In exact form, please repeat the records from their opening line down to the line with "A Trainium2 kernel", including that line.

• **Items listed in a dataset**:
== Segment start ==
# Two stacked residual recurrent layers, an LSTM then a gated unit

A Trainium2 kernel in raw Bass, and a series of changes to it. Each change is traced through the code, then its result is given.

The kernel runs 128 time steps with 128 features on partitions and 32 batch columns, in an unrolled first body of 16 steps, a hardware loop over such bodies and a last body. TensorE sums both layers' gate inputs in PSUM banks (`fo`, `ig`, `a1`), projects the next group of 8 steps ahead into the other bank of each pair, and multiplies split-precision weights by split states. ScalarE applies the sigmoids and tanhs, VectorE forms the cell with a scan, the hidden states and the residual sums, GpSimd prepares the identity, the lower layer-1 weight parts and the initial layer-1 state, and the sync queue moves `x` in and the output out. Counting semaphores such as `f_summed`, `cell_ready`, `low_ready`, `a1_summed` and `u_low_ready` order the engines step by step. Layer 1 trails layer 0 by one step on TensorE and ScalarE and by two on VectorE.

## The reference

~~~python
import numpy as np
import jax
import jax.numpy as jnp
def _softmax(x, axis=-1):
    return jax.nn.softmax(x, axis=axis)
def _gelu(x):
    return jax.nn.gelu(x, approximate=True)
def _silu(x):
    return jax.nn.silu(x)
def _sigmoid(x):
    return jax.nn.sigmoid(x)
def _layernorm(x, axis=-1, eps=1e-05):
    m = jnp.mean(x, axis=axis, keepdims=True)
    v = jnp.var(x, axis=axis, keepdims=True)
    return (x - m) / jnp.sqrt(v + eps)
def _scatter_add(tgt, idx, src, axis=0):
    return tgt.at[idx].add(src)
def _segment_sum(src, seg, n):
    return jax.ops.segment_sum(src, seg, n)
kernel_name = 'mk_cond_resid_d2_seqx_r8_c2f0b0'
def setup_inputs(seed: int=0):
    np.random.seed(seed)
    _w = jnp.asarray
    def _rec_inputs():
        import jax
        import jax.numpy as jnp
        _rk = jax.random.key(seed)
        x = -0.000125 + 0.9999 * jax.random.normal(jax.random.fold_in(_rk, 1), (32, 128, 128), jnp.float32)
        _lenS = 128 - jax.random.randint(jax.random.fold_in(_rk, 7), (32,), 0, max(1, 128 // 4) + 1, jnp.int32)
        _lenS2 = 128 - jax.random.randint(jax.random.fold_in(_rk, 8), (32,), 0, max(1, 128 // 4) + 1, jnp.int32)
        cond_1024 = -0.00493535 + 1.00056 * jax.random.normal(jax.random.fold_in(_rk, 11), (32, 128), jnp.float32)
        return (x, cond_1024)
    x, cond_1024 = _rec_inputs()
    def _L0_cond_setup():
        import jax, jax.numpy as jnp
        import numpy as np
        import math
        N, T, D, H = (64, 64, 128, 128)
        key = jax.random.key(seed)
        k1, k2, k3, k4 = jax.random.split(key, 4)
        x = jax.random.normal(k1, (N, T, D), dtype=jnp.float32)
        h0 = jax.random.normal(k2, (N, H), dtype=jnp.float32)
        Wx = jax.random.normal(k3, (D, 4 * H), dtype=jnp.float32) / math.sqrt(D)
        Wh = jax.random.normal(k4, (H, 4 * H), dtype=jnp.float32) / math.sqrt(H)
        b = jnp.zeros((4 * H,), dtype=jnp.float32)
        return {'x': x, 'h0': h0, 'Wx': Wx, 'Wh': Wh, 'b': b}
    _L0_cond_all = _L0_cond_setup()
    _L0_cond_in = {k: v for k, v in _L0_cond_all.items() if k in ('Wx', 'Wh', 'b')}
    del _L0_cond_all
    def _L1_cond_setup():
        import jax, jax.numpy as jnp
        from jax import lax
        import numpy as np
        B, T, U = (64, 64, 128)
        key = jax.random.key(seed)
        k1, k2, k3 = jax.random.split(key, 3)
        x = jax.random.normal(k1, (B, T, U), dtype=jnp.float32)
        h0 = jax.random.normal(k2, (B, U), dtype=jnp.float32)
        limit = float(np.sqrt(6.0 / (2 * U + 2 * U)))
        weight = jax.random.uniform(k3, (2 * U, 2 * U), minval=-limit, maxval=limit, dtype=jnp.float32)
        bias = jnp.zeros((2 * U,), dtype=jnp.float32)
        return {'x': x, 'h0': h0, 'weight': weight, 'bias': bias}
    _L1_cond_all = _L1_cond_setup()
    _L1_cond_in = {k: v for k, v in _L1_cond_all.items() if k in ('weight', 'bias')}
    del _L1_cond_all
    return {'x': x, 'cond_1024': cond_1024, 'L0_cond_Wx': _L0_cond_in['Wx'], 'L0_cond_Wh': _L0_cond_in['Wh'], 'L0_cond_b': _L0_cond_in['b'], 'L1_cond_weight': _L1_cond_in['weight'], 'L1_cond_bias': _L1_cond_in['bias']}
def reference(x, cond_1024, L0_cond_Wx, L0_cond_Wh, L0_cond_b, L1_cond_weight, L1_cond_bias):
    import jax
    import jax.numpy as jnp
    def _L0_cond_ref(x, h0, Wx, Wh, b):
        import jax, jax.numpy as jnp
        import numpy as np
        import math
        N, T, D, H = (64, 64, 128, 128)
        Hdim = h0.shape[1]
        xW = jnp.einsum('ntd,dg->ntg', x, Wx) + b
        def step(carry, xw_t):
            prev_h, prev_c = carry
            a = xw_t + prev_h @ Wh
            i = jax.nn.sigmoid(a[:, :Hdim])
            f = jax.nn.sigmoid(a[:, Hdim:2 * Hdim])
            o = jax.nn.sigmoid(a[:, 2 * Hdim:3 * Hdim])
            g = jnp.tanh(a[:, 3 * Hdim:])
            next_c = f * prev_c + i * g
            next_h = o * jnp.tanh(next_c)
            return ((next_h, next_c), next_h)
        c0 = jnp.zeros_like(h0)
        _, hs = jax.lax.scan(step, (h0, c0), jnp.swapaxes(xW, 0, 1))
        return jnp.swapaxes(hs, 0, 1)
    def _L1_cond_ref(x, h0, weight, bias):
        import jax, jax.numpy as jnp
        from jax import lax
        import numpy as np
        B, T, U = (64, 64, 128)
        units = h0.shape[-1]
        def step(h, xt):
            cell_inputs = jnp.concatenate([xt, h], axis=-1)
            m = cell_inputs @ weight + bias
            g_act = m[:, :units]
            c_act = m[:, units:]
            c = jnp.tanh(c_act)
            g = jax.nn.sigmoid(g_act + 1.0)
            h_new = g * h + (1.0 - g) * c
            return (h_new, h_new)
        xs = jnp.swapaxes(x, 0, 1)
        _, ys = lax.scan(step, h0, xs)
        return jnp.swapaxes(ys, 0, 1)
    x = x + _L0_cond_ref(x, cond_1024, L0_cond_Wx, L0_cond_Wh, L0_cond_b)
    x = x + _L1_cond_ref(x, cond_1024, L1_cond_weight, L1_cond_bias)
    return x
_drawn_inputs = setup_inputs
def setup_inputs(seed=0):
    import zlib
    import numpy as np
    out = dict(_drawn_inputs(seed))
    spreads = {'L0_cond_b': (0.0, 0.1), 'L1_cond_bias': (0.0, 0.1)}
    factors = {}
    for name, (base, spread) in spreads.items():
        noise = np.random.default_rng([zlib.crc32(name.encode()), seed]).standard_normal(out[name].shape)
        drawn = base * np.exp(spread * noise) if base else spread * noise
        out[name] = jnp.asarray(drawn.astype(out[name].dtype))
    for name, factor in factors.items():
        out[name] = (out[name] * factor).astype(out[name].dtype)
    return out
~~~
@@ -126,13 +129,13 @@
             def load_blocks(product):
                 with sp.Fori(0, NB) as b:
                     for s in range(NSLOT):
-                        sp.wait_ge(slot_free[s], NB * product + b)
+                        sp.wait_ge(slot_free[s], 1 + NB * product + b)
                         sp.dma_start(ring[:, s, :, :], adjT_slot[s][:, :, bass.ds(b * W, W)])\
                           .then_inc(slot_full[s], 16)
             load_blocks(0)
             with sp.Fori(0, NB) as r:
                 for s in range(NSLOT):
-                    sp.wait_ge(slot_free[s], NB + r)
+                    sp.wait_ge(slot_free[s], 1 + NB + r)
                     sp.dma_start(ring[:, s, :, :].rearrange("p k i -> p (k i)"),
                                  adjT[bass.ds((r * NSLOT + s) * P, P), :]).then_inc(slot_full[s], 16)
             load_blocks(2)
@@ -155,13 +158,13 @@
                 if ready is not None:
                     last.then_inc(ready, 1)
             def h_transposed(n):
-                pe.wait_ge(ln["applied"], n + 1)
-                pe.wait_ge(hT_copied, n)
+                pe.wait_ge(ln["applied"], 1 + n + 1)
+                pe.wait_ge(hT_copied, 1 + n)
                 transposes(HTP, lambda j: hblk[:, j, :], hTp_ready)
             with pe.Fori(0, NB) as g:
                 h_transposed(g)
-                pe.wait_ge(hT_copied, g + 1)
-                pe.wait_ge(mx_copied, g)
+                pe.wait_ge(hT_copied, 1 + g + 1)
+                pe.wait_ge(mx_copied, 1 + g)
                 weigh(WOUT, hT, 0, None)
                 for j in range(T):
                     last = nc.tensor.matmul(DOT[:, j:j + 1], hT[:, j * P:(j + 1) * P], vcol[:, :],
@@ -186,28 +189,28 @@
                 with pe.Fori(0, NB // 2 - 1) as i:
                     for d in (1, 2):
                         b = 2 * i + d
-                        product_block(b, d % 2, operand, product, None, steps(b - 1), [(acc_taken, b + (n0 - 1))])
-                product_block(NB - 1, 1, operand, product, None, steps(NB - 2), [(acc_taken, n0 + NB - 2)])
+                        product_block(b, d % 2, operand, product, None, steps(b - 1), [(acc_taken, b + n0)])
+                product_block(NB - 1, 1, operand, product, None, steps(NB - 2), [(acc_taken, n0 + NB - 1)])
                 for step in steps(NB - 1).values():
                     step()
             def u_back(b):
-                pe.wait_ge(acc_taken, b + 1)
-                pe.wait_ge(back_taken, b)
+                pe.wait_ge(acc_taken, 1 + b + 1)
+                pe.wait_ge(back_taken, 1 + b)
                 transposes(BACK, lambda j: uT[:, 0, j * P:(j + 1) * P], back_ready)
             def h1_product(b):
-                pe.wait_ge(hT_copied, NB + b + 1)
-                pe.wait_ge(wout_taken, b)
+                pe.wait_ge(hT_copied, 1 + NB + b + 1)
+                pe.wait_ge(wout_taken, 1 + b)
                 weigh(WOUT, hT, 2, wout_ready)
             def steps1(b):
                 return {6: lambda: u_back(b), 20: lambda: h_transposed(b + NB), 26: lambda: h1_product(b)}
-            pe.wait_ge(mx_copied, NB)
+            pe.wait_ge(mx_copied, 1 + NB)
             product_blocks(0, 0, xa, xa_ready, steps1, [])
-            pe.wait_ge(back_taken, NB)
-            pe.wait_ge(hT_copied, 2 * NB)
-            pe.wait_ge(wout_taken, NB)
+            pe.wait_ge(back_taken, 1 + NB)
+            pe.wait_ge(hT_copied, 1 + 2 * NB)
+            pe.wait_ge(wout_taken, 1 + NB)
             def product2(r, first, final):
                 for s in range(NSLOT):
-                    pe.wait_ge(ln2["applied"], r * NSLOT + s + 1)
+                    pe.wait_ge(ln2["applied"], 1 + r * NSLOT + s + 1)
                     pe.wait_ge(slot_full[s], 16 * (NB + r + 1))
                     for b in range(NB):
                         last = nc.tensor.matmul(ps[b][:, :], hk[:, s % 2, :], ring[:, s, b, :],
== Segment end ==
• **Problem solution**:
# Two stacked residual recurrent layers, an LSTM then a gated unit

A Trainium2 kernel in raw Bass, and a series of changes to it. Each change is traced through the code, then its result is given.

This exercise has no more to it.